Ghee is made by gently heating butter just a little, until the white-colored milk solids separate. These are skimmed off, leaving ghee.

Ghee has certain advantages over butter, specifically for cooking. Without the milk solids, ghee will not burn as easily, and can be heated to a higher temperature as a result. Ghee is also a little more yang than butter. These are its main advantages, as far as I know. If you are not going to cook with butter, or if you don’t care if it burns a little, then making or buying ghee is probably not important.

Butter, in fact, has a few advantages over ghee. The milk solids contain some added nutrients, which are lost when one makes it into ghee.


IS AVOIDING BUTTER THE WAY TO CONTROL CHOLESTEROL?

The observations of many natural health practitioners indicate that a balanced body chemistry is the key to normalizing cholesterol. Dr. William Koch, MD, an eminent physician, wrote:

"Cholesterol ... is no problem when the oxidations are efficient and diet is sensible.
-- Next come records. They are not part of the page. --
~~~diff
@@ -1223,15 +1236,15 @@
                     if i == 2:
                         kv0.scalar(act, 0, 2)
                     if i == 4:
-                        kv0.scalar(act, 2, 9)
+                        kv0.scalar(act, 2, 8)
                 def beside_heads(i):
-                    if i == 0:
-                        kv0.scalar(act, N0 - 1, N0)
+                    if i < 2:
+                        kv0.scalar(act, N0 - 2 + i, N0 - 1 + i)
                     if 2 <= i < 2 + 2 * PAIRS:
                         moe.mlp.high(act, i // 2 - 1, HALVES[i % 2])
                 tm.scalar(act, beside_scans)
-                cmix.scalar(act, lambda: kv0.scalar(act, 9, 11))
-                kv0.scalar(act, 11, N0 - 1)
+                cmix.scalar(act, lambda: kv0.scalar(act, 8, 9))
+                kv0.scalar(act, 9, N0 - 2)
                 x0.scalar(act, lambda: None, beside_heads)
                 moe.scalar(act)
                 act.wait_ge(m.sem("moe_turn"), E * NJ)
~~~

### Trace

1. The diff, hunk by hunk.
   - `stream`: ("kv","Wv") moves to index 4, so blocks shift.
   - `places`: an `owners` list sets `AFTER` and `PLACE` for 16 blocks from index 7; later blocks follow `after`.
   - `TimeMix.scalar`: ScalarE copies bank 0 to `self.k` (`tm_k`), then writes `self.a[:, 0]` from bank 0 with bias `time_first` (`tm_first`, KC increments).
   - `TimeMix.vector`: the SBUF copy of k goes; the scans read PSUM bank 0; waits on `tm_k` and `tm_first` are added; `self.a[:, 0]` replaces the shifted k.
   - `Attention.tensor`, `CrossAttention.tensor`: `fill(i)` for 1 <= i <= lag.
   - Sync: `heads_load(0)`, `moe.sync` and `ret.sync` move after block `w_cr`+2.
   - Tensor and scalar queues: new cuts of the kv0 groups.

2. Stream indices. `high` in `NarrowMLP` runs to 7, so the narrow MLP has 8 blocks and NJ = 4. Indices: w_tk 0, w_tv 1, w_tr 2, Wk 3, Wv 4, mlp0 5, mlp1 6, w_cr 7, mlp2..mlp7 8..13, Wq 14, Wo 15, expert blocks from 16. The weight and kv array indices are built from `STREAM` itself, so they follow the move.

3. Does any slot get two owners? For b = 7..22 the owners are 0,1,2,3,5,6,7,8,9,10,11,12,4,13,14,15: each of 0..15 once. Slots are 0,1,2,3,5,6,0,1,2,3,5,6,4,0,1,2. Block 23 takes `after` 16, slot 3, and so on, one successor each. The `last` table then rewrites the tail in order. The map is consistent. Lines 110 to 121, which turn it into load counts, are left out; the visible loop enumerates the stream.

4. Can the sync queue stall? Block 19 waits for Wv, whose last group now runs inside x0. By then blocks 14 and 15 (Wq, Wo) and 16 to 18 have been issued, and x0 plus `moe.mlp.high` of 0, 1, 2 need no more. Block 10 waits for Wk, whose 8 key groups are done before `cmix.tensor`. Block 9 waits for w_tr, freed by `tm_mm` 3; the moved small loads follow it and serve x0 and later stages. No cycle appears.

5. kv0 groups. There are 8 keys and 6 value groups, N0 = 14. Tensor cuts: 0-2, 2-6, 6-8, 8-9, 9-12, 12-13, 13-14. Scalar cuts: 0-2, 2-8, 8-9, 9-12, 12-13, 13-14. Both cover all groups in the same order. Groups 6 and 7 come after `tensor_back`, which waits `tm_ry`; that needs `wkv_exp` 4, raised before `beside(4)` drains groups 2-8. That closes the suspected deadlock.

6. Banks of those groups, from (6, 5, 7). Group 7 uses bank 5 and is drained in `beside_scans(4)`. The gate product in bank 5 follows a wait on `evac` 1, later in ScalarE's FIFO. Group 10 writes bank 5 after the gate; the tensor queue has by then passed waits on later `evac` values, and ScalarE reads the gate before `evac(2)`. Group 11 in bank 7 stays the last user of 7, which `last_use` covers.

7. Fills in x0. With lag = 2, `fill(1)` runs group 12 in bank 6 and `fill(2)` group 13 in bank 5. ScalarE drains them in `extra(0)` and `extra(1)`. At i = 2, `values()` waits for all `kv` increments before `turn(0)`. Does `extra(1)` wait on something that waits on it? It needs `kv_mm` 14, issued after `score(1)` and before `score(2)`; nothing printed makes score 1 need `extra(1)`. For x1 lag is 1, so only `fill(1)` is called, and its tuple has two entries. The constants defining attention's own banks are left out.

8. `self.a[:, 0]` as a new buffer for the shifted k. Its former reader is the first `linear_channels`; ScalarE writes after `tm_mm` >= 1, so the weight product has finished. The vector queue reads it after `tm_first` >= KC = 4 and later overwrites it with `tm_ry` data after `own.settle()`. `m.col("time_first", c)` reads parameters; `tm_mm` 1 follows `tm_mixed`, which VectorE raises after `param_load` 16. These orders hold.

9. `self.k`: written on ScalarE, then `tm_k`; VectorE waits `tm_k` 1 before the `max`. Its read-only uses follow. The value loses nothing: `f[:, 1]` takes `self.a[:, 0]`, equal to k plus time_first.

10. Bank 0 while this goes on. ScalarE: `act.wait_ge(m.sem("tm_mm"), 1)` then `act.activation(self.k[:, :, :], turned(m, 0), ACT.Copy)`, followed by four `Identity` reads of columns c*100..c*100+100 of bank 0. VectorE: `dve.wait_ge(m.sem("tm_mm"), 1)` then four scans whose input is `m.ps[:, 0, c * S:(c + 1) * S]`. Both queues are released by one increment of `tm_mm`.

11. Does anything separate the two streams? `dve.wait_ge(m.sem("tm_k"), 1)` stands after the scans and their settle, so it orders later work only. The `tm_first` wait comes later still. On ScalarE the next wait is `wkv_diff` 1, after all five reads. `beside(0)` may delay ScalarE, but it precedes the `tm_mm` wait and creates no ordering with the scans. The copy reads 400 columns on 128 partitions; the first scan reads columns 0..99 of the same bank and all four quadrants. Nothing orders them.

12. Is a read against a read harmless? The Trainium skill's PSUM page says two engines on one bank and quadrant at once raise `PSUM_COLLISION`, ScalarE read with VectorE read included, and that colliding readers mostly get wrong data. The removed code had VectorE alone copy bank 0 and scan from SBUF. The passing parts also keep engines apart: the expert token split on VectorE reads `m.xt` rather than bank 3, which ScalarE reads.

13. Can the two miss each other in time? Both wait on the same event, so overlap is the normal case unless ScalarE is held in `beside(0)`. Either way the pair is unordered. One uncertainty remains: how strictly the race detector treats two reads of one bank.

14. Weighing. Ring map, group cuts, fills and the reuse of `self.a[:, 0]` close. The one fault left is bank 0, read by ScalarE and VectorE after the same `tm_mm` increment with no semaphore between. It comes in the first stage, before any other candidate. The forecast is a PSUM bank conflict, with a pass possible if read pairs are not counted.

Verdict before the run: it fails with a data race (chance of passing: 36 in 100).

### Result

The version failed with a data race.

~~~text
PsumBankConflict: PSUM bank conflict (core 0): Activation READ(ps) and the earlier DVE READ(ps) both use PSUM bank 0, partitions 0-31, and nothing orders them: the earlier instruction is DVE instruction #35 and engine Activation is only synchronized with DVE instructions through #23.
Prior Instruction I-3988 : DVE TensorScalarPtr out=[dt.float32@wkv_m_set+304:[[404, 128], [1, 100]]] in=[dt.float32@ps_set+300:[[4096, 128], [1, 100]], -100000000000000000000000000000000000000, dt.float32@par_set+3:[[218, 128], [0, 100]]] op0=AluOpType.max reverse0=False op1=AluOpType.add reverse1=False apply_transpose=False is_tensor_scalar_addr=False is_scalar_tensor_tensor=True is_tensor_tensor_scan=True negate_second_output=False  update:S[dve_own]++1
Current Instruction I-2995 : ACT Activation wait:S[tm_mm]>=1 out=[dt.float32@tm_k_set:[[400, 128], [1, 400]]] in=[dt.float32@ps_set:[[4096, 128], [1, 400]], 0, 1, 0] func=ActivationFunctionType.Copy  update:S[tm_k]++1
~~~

In all our observations, high levels drop ... it steadies to a good normal when the oxidations are re-established to normal." (Normal oxidations refers to the efficient burning of food and the generation of adequate energy from food.)

Most cholesterol is manufactured within the body. A maximum of about 4% of all cholesterol comes from the diet. Cholesterol is the raw material for the adrenal stress hormones and the sex hormones. The body often reacts to stress by producing more cholesterol. This allows the body to make more stress-fighting hormones. As biochemical stress is reduced through a scientific nutrition program, cholesterol levels often decrease without the need for restrictive diets.

In fact, eating some animal products often helps balance body chemistry. In these instances, cholesterol levels or the cholesterol/HDL ratio improves, although the diet contains cholesterol-containing foods.

FAST OXIDATION, FATS AND OILS

In general, fast oxidizers can and should eat more butter and other quality fatty foods. Their faster metabolism handles the fats and oils very well. These foods have a calming, relaxing effect on their metabolism. We say these people are like cars with 8 or 10-cylinder engines. They burn more calories and thrive on higher-calorie foods, particularly fats and oils. It they do not eat them, they will crave carbohydrates, the other ‘fuel’ food.

“True” fast oxidizers, those whose body chemistry is actually in fast oxidation, usually have low cholesterol levels. Today, however, many people whose hair mineral analysis indicates fast oxidation are only “temporary” fast oxidizers. This means they will quickly change to slower oxidizers when their bodies are properly supported nutritionally. These people usually do not do as well on more butter and other fats, although some is fine.

Even those with slow oxidation rates, however, can eat some butter unless they are sensitive to it. Butter is an excellent overall food for everyone at all ages.

SUMMARY

The argument for eating margarine and other products containing hydrogenated oils are their lack of cholesterol. Margarine is also less expensive than butter.

However, margarine often contains poor-quality, refined, artificially saturated vegetable oil. It also contains harmful trans-fatty acids, and often residues of toxic metals such as nickel and cadmium. It does not contain many nutrients at all.

Butter, by contrast, is a natural food and one of the best sources of important fat-soluble vitamins. You will pay more for butter, but nutritionally and for its purity, it is well worth it.